*** Opening of RECORDS PROVIDED ***
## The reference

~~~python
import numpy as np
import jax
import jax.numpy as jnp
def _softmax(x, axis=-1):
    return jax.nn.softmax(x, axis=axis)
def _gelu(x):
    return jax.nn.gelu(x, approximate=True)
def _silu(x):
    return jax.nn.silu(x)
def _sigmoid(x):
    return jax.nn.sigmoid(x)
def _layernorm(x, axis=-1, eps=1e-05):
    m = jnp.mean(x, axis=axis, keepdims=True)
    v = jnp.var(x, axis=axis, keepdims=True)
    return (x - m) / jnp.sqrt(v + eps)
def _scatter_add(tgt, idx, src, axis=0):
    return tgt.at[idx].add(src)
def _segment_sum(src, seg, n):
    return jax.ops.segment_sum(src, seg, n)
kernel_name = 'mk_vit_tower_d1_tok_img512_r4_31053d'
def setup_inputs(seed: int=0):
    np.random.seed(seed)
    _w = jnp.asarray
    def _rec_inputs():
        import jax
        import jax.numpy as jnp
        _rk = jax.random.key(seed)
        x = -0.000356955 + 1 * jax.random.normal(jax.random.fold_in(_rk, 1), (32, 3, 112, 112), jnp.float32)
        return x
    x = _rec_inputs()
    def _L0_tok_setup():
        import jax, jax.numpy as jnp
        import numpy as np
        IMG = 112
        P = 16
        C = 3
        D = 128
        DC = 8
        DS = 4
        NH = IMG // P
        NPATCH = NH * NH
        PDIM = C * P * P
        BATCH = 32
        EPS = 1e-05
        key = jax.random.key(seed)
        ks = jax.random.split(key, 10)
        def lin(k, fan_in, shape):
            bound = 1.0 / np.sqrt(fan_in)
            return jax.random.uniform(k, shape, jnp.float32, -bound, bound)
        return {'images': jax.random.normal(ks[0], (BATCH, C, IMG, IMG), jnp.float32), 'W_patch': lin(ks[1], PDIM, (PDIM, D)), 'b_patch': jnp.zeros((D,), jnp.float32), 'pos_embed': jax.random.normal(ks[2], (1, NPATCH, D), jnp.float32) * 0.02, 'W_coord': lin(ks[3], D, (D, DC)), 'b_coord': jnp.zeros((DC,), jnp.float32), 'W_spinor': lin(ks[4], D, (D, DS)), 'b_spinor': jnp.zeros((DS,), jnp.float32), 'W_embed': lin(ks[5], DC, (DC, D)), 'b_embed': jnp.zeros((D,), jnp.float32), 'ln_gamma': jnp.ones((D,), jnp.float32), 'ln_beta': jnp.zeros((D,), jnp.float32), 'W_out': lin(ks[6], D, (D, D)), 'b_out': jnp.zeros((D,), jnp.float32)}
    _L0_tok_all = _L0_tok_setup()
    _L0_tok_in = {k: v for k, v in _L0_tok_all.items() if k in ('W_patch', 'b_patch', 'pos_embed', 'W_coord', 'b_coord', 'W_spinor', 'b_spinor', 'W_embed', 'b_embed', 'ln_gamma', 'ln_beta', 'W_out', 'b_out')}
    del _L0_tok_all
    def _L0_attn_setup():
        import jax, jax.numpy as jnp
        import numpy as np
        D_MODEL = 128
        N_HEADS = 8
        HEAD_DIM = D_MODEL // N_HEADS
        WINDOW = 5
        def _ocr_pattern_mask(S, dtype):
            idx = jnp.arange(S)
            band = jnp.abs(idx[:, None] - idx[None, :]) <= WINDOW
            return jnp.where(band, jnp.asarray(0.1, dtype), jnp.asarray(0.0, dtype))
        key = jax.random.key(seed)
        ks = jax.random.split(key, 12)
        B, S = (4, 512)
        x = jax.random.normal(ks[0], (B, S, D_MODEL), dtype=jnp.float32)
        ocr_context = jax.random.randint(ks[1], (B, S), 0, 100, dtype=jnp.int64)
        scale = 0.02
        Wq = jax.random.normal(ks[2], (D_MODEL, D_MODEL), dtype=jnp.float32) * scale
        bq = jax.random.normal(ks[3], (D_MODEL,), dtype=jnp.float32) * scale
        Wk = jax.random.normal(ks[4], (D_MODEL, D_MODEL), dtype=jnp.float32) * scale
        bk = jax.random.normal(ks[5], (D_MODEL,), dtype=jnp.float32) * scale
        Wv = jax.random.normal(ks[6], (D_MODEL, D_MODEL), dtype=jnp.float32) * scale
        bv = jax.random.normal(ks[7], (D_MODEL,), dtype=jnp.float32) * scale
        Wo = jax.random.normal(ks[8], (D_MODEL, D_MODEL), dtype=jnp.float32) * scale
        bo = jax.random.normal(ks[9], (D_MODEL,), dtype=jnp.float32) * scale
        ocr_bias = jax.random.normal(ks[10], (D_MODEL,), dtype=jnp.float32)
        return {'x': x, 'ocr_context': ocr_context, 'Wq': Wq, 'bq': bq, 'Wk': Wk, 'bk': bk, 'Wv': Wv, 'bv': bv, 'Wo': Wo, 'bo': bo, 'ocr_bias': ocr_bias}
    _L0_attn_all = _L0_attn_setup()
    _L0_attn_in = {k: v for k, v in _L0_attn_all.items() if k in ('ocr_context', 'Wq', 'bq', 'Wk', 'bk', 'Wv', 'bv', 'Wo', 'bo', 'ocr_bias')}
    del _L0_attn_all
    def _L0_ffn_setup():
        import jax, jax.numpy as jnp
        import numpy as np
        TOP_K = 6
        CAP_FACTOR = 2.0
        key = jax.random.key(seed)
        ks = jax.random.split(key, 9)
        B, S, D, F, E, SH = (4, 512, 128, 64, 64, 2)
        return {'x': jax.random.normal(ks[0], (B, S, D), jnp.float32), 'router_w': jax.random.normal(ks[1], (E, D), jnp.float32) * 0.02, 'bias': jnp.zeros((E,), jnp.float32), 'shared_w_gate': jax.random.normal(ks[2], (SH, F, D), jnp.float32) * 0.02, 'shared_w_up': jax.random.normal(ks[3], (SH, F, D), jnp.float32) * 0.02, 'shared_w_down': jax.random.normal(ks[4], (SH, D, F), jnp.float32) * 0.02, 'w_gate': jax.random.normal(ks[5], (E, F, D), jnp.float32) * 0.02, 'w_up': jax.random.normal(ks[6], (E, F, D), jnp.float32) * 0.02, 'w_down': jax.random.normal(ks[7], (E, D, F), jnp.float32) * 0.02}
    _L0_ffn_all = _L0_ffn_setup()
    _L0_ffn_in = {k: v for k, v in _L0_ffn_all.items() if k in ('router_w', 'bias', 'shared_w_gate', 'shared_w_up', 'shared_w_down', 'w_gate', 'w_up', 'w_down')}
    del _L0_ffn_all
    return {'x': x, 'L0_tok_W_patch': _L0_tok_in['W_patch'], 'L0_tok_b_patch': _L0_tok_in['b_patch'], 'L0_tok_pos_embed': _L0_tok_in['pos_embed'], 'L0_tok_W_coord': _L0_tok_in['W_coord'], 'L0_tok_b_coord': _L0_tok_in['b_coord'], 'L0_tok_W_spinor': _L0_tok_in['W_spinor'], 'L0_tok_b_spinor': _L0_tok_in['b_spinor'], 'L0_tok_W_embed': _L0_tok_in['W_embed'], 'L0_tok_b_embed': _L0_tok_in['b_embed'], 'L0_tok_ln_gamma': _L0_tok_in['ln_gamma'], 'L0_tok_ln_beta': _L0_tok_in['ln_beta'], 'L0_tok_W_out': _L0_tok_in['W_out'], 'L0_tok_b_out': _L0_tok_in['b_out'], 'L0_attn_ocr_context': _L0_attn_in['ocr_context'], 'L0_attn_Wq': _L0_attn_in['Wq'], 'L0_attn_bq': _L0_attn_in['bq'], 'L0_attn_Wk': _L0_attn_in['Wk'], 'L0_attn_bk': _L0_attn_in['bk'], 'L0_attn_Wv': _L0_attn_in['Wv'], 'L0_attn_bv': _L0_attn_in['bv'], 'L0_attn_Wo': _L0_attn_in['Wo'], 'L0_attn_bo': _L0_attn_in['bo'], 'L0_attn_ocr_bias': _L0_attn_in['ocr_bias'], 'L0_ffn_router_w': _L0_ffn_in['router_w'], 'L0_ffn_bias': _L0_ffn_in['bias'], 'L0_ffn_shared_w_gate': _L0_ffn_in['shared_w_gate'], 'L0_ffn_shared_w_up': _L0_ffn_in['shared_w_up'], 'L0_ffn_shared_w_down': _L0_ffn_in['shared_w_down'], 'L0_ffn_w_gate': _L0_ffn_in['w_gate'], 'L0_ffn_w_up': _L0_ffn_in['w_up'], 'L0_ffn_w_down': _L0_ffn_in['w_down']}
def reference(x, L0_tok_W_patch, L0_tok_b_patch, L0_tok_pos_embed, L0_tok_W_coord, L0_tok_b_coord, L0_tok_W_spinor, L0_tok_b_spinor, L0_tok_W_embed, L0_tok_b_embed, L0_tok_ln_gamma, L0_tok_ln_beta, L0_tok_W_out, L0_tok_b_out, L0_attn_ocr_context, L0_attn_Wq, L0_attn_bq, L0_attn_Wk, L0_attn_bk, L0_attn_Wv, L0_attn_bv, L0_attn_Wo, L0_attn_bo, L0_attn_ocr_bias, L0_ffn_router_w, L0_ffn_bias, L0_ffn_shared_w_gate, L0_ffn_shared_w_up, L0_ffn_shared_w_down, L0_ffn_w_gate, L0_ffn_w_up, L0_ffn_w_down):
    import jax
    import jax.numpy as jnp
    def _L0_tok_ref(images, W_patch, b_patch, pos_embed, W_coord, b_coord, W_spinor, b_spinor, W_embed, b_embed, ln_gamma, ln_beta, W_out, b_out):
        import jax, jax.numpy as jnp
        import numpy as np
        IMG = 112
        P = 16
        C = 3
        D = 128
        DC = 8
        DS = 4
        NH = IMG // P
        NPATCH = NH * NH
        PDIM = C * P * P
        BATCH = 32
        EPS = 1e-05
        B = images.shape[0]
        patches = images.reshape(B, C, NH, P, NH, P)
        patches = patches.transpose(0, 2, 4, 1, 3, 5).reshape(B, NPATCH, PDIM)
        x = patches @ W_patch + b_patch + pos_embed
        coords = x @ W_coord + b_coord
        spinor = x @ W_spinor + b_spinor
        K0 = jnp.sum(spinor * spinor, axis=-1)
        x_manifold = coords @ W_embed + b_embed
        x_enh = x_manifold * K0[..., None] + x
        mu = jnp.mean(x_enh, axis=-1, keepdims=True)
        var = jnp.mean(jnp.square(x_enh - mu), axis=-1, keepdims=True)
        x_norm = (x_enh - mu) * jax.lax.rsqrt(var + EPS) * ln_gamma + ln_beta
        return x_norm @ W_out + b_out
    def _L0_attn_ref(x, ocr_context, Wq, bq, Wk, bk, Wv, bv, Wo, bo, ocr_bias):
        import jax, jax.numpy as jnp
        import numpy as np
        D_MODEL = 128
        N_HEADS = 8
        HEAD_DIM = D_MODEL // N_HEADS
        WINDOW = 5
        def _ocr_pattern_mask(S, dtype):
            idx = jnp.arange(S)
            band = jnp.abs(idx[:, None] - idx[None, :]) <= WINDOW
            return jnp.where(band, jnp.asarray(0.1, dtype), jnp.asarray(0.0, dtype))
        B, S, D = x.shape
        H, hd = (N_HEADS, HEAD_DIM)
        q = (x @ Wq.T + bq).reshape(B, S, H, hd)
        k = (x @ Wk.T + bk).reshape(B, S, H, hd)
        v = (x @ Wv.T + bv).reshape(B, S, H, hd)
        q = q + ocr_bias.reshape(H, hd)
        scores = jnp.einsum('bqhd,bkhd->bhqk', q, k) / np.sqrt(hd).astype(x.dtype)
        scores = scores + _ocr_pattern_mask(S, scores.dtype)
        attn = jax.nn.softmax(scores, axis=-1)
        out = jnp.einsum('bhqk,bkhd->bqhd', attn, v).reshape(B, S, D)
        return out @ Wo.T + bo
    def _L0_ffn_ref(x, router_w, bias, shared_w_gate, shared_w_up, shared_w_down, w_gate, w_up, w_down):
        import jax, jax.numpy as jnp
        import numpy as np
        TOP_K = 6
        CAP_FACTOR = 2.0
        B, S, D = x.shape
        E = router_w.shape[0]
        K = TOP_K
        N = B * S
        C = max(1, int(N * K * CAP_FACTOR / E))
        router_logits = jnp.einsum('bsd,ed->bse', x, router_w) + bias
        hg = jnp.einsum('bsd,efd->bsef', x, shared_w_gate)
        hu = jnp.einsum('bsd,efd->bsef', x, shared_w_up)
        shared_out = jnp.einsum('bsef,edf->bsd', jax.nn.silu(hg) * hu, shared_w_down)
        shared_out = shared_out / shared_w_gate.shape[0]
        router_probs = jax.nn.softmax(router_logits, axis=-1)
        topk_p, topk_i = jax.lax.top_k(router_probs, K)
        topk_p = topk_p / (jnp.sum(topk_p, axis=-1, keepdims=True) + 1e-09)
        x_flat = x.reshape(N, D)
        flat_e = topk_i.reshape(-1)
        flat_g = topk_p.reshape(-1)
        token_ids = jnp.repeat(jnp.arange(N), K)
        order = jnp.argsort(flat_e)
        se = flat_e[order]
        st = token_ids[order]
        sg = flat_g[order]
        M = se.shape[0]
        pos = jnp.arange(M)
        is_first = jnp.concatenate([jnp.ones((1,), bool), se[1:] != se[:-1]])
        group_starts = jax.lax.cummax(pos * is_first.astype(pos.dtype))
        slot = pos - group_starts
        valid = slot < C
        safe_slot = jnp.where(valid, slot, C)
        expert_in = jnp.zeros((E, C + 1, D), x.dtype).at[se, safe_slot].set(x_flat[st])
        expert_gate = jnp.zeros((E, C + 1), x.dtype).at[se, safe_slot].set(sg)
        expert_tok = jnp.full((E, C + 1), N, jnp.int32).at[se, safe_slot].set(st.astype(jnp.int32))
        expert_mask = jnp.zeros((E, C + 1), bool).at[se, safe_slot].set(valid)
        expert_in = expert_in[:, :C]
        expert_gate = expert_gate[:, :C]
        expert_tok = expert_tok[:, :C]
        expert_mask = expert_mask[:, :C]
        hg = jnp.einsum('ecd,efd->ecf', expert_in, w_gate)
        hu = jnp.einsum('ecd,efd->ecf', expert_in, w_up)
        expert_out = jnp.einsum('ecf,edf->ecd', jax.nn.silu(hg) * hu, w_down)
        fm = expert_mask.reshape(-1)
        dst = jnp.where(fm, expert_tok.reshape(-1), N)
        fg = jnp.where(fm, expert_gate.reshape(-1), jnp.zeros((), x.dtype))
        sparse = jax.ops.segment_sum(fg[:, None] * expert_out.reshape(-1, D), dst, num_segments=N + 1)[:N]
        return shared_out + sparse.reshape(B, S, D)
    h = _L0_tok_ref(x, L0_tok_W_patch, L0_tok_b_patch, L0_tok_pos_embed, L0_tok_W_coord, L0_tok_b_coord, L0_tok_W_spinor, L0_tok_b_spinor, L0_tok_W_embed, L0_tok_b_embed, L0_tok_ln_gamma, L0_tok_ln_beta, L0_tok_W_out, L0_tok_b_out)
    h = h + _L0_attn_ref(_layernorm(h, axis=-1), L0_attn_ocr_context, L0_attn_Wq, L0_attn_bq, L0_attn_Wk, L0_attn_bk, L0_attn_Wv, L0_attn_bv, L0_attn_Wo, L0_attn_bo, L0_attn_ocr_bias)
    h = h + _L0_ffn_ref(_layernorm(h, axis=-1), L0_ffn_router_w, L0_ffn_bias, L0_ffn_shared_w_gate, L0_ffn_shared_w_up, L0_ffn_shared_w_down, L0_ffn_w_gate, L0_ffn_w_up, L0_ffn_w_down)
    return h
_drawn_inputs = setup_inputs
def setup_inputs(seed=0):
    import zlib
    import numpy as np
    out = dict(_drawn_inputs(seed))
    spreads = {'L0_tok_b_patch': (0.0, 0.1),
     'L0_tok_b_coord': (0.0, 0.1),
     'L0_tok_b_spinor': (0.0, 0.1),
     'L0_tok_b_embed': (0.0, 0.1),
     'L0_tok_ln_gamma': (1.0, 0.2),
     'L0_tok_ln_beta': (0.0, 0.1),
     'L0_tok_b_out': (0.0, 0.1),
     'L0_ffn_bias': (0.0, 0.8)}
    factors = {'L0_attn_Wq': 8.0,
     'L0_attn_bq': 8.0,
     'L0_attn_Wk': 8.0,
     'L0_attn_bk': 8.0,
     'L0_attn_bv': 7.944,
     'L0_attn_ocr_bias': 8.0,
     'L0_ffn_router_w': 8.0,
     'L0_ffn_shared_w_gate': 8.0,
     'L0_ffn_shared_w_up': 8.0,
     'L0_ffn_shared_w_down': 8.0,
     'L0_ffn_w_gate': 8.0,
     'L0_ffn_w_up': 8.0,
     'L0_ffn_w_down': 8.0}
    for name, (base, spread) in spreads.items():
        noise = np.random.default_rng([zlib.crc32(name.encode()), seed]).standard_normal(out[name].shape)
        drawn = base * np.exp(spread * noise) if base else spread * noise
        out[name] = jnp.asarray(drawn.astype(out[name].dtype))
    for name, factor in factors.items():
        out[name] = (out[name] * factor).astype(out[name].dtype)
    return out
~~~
*** Close of RECORDS PROVIDED ***
*** Opening of RECORDS PROVIDED ***
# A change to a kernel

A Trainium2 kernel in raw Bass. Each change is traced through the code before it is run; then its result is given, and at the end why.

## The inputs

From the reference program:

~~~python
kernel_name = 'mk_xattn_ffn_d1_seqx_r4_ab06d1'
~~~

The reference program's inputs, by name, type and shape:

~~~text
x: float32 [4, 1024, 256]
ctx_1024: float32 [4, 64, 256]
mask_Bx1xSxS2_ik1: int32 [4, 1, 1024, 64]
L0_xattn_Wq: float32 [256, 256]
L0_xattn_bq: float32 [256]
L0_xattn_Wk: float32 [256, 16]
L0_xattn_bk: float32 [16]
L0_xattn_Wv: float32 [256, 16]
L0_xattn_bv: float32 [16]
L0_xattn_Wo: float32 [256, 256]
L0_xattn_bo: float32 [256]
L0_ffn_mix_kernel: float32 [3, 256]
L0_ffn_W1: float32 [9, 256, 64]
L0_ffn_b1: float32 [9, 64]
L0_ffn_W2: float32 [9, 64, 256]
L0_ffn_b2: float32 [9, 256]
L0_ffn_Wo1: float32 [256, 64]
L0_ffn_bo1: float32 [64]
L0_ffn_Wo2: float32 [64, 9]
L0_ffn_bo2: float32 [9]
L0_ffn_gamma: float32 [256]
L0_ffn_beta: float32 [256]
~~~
*** Close of RECORDS PROVIDED ***
All lines above from the one containing "B, S = (4, 512)" to the one containing "bq = jax.random.normal(ks[3], (D_MODEL,), dtype=jnp.float32)" must be repeated exactly, both lines included, and no others.

WORKED SOLUTION:
        B, S = (4, 512)
        x = jax.random.normal(ks[0], (B, S, D_MODEL), dtype=jnp.float32)
        ocr_context = jax.random.randint(ks[1], (B, S), 0, 100, dtype=jnp.int64)
        scale = 0.02
        Wq = jax.random.normal(ks[2], (D_MODEL, D_MODEL), dtype=jnp.float32) * scale
        bq = jax.random.normal(ks[3], (D_MODEL,), dtype=jnp.float32) * scale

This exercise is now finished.